The signal is still delivered to the userspace threads and they will
exit due to getting the SIGKILL also. SIGKILL goes to all the threads in
the process and all userspace threads exit like normal because the vhost
task and normal old userspace threads share a signal handler. When
userspace exits, the kernel force drops the refcounts on the vhost
devices and that runs the release function so the vhost_task will then exit.

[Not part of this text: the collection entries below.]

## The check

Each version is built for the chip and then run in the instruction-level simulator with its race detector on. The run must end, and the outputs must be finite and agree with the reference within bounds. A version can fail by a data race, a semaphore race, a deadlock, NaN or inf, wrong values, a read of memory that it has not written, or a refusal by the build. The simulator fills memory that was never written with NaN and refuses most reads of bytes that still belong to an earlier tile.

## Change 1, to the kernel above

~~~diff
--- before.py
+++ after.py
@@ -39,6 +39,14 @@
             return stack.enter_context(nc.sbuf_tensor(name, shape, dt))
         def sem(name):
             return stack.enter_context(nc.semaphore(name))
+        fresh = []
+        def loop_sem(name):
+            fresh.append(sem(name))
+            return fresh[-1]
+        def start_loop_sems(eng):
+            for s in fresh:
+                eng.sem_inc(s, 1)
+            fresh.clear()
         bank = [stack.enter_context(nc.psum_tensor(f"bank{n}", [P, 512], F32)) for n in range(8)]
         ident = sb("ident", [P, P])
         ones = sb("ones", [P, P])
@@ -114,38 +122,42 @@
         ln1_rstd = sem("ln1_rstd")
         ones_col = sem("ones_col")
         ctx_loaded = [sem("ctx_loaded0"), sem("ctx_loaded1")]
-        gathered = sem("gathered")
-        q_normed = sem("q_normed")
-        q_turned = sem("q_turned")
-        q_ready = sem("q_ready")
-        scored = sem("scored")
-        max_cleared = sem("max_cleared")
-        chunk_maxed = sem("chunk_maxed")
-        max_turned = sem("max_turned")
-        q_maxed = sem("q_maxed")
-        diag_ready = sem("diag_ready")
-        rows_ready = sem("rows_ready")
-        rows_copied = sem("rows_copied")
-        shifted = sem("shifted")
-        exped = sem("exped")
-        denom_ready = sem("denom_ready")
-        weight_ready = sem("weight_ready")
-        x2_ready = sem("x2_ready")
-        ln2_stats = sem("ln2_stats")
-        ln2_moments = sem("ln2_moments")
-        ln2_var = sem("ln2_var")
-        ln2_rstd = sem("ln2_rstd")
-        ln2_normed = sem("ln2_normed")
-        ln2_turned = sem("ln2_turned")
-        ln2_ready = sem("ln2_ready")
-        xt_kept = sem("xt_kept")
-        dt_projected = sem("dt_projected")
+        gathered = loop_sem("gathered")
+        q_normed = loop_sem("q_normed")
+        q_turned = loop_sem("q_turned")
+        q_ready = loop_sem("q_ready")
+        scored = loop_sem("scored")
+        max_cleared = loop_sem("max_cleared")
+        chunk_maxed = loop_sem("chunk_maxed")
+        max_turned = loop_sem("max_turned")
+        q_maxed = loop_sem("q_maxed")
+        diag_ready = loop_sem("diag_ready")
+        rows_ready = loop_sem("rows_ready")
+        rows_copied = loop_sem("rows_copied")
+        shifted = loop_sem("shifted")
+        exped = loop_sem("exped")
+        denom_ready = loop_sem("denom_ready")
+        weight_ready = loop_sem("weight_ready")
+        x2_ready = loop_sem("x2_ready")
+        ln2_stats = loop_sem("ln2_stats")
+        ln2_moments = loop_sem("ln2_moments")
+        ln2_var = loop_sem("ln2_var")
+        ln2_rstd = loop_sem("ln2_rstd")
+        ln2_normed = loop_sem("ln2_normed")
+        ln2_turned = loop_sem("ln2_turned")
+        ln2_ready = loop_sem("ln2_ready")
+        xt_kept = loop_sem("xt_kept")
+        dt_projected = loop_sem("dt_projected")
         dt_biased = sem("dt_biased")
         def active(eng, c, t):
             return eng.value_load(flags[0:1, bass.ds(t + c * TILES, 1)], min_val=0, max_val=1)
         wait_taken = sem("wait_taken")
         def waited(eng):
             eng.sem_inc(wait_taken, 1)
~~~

So what I'm trying to say is that in 6.4 we already changed the behavior.

> 
>>
>> However, the change in behavior is that because the worker is just a
>> thread within qemu, qemu is going to exit since they share a signal
>> handler and userspace can't ignore SIGKILL.
>> We then run perform the
>> steps above like in the pre-6.4 kernel description as if you sent a
>> SIGKILL directly to a userspace thread.
>>
>> - With the patches in this thread there is no major difference in behavior
>> with 6.4 and newer kernels. We might exit a little faster. Instead of the
>> vhost thread trying to do it's hacked up version of ignoring the signal
>> and waiting for userspace to exit and call file_operations->release, the
>> vhost worker thread will exit after it flushes works and stops new ones.
>> So now, you can have the vhost thread exiting in parallel with the
>> userspace thread.
> 
> Everything would be fine if Qemu wanted to quit but I meant there
> could be a case where SIGKILL was sent to the vhost thread but not
> Qemu.

Yeah, in the last mail, I was trying to say that behavior already
changed in 6.4. In 6.4 we basically added a new interface to the vhost
layer that uses signals/SIGKILL to tell the vhost layer and userspace to
completely shutdown.

This patchset is just removing the hacks Eric and Oleg allowed for us in
6.4. That code where we do our hacked up version of ignoring signals
(clear it and just go on) combined with the signals/coredump related
hacks done in this patch:

commit f9010dbdce911ee1f1af1398a24b1f9f992e0080
Author: Mike Christie <michael.christie@xxxxxxxxxx>
Date:   Thu Jun 1 13:32:32 2023 -0500

    fork, vhost: Use CLONE_THREAD to fix freezer/ps regression

is causing this bug:

https://lore.kernel.org/all/000000000000a41b82060e875721@xxxxxxxxxx/

Basically, as Eric mentions in that thread the signal/kernel developers
considered the signal/coredump hacks were meant to be temp, and we were
supposed to convert to work more like io_uring's io_worker_exit. That's
what I'm doing in this patchset. Patch 9/9 in this set then removes the
hacks from the core kernel/signal code.